One particular guilty pleasure is the 1967 psychedelic spy spoof Casino Royale, a film that required five directors, at least nine writers and over 12 million dollars to become an incoherent Sixties happening. Disjointed, nonsensical and never-as-funny-as-it-thinks-it-is, Casino Royale is a candy-colored, mini-skirted, jewel box of a film that is really a lot of escapist fun if you surrender yourself to its loopy, druggy reality.
Miss Moneypenny (Barbara Bouchet) and Sir James Bond (David Niven)
in danger of being upstaged by great 60's decor

The stars of Casino Royale are a multinational horn of plenty.

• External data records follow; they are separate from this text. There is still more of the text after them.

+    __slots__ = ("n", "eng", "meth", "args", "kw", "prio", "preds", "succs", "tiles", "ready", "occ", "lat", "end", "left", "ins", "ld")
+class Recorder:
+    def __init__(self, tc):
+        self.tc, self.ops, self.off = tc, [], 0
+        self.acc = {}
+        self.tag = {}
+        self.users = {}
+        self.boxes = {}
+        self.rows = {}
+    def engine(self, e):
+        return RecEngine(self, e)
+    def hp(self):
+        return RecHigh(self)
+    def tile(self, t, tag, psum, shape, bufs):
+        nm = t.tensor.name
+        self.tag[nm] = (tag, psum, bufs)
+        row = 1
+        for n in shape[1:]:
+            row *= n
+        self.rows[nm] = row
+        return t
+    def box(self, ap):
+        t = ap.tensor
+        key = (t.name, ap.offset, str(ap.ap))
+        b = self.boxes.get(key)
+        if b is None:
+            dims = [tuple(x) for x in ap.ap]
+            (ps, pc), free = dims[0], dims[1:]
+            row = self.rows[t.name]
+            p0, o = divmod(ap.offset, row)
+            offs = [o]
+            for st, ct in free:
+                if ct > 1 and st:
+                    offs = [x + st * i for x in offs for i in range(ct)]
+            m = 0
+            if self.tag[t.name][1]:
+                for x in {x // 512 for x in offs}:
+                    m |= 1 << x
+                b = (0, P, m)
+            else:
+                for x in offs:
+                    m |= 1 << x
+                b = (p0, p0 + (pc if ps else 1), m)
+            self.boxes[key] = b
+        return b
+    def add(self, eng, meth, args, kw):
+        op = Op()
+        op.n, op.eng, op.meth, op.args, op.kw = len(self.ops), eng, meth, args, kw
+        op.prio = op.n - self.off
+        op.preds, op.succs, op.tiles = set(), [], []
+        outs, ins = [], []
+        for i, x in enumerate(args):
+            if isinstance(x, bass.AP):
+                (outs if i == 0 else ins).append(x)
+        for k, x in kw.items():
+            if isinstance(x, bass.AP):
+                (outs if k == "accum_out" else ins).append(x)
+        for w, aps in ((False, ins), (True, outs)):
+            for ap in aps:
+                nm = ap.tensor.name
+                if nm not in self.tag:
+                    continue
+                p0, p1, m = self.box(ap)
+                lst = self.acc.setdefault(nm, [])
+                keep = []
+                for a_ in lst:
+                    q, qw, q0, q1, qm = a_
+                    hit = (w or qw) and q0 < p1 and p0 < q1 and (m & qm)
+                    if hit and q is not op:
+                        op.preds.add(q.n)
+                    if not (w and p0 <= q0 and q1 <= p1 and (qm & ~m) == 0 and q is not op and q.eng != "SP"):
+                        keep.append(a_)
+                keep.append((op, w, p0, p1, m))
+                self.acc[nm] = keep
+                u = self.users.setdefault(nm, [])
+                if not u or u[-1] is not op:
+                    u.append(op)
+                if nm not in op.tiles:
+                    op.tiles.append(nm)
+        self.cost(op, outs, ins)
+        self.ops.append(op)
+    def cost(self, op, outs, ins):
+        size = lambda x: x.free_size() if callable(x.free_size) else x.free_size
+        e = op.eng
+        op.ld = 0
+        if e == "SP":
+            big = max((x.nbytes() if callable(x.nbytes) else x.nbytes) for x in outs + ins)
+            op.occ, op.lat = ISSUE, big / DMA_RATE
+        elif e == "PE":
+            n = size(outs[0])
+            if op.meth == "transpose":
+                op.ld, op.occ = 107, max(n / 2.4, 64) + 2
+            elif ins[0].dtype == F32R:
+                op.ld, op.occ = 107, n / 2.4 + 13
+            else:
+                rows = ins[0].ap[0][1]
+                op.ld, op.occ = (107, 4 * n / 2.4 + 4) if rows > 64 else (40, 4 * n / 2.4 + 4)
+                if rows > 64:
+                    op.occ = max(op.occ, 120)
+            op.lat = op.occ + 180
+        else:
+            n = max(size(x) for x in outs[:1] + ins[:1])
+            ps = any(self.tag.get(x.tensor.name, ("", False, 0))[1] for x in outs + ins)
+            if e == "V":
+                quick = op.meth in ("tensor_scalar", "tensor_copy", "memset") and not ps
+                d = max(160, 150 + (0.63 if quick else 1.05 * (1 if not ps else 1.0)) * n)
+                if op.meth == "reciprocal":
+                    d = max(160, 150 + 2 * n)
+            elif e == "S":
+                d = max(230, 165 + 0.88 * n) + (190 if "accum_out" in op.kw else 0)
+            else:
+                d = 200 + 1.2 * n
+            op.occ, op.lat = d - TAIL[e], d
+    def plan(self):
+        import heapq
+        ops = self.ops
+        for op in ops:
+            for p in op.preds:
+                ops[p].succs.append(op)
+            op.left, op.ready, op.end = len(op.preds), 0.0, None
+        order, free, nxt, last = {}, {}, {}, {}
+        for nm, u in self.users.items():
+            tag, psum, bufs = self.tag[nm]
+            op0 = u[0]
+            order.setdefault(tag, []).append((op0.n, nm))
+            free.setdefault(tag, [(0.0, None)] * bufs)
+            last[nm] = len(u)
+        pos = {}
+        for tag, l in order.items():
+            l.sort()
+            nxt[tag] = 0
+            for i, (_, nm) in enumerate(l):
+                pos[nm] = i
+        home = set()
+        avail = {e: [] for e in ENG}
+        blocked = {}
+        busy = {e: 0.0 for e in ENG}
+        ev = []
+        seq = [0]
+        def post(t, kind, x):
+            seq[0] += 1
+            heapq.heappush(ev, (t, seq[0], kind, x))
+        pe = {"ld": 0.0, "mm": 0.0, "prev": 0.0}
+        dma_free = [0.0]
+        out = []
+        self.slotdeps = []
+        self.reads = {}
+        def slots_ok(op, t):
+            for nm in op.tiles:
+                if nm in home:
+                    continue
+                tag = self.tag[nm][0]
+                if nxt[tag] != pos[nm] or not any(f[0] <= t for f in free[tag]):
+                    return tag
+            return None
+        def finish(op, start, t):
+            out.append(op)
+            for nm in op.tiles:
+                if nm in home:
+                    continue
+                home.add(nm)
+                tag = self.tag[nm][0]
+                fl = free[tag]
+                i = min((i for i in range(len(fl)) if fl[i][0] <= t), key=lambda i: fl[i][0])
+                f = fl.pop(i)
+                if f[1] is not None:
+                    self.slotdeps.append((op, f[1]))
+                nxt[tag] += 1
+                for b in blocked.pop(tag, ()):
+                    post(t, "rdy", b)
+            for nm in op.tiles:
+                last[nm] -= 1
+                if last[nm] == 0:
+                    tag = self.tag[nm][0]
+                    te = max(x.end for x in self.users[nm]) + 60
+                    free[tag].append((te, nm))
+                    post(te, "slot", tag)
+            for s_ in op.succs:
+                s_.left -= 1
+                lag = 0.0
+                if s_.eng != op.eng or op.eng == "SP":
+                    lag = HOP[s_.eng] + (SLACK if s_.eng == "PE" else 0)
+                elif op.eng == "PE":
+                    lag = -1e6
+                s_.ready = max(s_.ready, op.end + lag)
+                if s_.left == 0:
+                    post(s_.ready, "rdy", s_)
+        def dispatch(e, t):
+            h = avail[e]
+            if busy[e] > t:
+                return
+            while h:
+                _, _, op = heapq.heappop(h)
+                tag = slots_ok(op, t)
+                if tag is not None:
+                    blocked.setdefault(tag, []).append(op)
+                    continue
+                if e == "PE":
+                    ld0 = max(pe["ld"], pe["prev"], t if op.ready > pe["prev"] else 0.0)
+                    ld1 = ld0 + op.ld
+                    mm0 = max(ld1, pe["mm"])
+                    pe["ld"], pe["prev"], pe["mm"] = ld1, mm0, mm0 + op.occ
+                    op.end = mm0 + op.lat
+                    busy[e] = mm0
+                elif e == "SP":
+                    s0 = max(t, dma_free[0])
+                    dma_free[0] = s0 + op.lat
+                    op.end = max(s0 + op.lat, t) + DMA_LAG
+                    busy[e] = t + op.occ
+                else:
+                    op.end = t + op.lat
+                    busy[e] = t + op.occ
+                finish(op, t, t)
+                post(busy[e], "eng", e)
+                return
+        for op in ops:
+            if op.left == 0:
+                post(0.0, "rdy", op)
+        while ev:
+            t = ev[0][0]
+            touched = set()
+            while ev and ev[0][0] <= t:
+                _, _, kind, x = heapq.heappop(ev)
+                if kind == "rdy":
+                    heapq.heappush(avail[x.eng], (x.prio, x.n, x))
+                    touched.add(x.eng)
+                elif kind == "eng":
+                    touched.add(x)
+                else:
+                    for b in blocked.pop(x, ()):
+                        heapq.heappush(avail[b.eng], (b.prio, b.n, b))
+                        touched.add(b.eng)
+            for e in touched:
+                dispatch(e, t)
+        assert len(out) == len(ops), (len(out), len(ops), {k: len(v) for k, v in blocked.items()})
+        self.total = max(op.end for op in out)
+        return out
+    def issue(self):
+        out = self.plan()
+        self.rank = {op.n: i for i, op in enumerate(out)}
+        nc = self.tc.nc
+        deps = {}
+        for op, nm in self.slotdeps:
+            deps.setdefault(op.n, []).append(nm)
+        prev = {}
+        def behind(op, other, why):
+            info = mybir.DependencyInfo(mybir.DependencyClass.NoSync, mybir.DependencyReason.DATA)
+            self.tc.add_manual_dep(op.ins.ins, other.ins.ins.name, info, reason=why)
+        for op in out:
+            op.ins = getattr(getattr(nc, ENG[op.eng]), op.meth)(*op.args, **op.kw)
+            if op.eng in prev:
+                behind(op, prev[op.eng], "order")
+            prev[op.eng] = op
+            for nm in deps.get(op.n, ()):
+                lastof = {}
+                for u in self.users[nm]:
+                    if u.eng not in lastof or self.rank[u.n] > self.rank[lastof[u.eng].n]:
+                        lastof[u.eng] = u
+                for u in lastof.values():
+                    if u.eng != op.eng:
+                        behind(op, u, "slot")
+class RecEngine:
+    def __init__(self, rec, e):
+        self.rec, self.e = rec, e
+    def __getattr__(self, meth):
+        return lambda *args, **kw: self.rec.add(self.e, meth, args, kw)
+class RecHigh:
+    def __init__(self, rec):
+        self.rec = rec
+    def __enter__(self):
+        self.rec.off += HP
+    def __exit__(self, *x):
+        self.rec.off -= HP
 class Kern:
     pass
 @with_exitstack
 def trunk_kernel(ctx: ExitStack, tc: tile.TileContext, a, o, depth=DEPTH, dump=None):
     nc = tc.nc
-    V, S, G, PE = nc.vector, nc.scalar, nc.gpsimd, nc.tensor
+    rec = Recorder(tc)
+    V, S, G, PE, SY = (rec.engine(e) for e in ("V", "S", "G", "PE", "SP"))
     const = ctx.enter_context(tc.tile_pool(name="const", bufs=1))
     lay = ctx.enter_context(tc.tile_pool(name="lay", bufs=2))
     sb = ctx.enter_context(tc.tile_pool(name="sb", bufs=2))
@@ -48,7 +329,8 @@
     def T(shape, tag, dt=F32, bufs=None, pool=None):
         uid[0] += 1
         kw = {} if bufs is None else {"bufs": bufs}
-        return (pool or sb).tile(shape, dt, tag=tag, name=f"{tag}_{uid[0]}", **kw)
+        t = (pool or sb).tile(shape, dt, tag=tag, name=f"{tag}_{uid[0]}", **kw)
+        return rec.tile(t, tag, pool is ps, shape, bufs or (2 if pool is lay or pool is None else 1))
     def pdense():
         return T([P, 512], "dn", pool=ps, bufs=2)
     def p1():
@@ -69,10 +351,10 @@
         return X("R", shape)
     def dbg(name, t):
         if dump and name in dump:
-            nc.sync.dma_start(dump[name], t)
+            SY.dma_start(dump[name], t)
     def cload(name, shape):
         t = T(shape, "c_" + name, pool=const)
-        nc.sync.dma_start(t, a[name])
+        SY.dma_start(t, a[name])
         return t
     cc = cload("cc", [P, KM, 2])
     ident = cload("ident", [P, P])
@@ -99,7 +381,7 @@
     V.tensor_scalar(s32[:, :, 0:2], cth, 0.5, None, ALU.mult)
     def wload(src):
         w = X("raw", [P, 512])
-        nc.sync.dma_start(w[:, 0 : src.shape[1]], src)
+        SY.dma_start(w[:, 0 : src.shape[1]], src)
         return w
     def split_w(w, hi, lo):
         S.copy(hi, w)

There's David Niven, Peter Sellers, Ursula Andress, Orson Welles, Woody Allen and Joanna Pettet...and that's just for starters. The plot, such as it is, involves the original, knighted James Bond (Niven in starchy British mode) brought out of retirement to do battle with SMERSH: an evil organization of beautiful female spies intent on world domination. To combat this evil Sir James does just what anyone else would do under the circumstances; he assembles an army of sexually irresistible male and female agents and bestows upon each the name James Bond 007. Ok…
Sir James meets with a distinguished cadre of fellow agents and former co-stars

To keep questions concerning logic at bay (and there are many) Casino Royale wisely distracts with ceaseless scenes of gunplay, chases and explosions while throwing beautiful starlets and cameo guest stars at the screen at regular intervals. Look! There’s William Holden and drinking pal John Houston! Look! There’s George Raft flipping a coin! Look! There's Jean Paul Belmondo being all French and everything! Listen! That’s someone else’s voice coming out of Jacqueline Bisset’s mouth! It’s a little like watching a comic flip-book, but somehow it all works.
An already-wizened 34 year-old Peter O'Toole shows Peter Sellers he still has the pipes

WHAT I LOVE ABOUT THIS FILM
This movie is unimaginable without the music of Burt Bacharach. I don’t think there’s a musical score out there better suited to a film. From the classic title tune (Herb Alpert so seriously nails this song it FLOORS me!) that simultaneously spoofs and pays tribute to the great John Barry James Bond themes, Bacharach’s timeless score is really the best of his career. A Columbia Record Club selection of the month back in 1967, I wore out the stylus endlessly replaying this lp. More than 40 years later, it still sounds just as groovy.


PERFORMANCES
David Niven, Peter Sellers and Woody Allen are all great, but nothing they do here is markedly different from what you’ve seen them do in countless other films. The big surprise is the gorgeous Joanna Pettet. As Mata Bond, the illegitimate daughter of Mata Hari and you-know-who, Pettet shows a surprising flair for comedy light years away from her serious work in The Group (1966). Making the most of a comically cockney accent that she later trades in for finishing-school posh, Pettet exudes so much freshness and sexy star quality that one wishes she had worked more.
Joanna Pettet makes her entrance

Career low-point for classy actress Deborah Kerr as the evil agent Mimi:
The bedroom scene where she beseeches of Sir James, “Doodle me!”


THE STUFF OF FANTASY
The women in Casino Royale are all major foxes. Just gorgeous. This in spite of (or because of) the outrageous extremes of late-60s high-fashion and makeup tended to make women look like glamorous drag queens. The hairstyles and costumes on display in this film would make Lady Gaga weep with joy.
Ursula Andress (she of the aristocratic forehead) looks like a goddess, but my personal favorite is the darkly exotic Daliah Lavi. They sure don’t make 'em like her anymore. Graceful and sexy with helmet hair and a smoky voice, she is a special effect all unto herself.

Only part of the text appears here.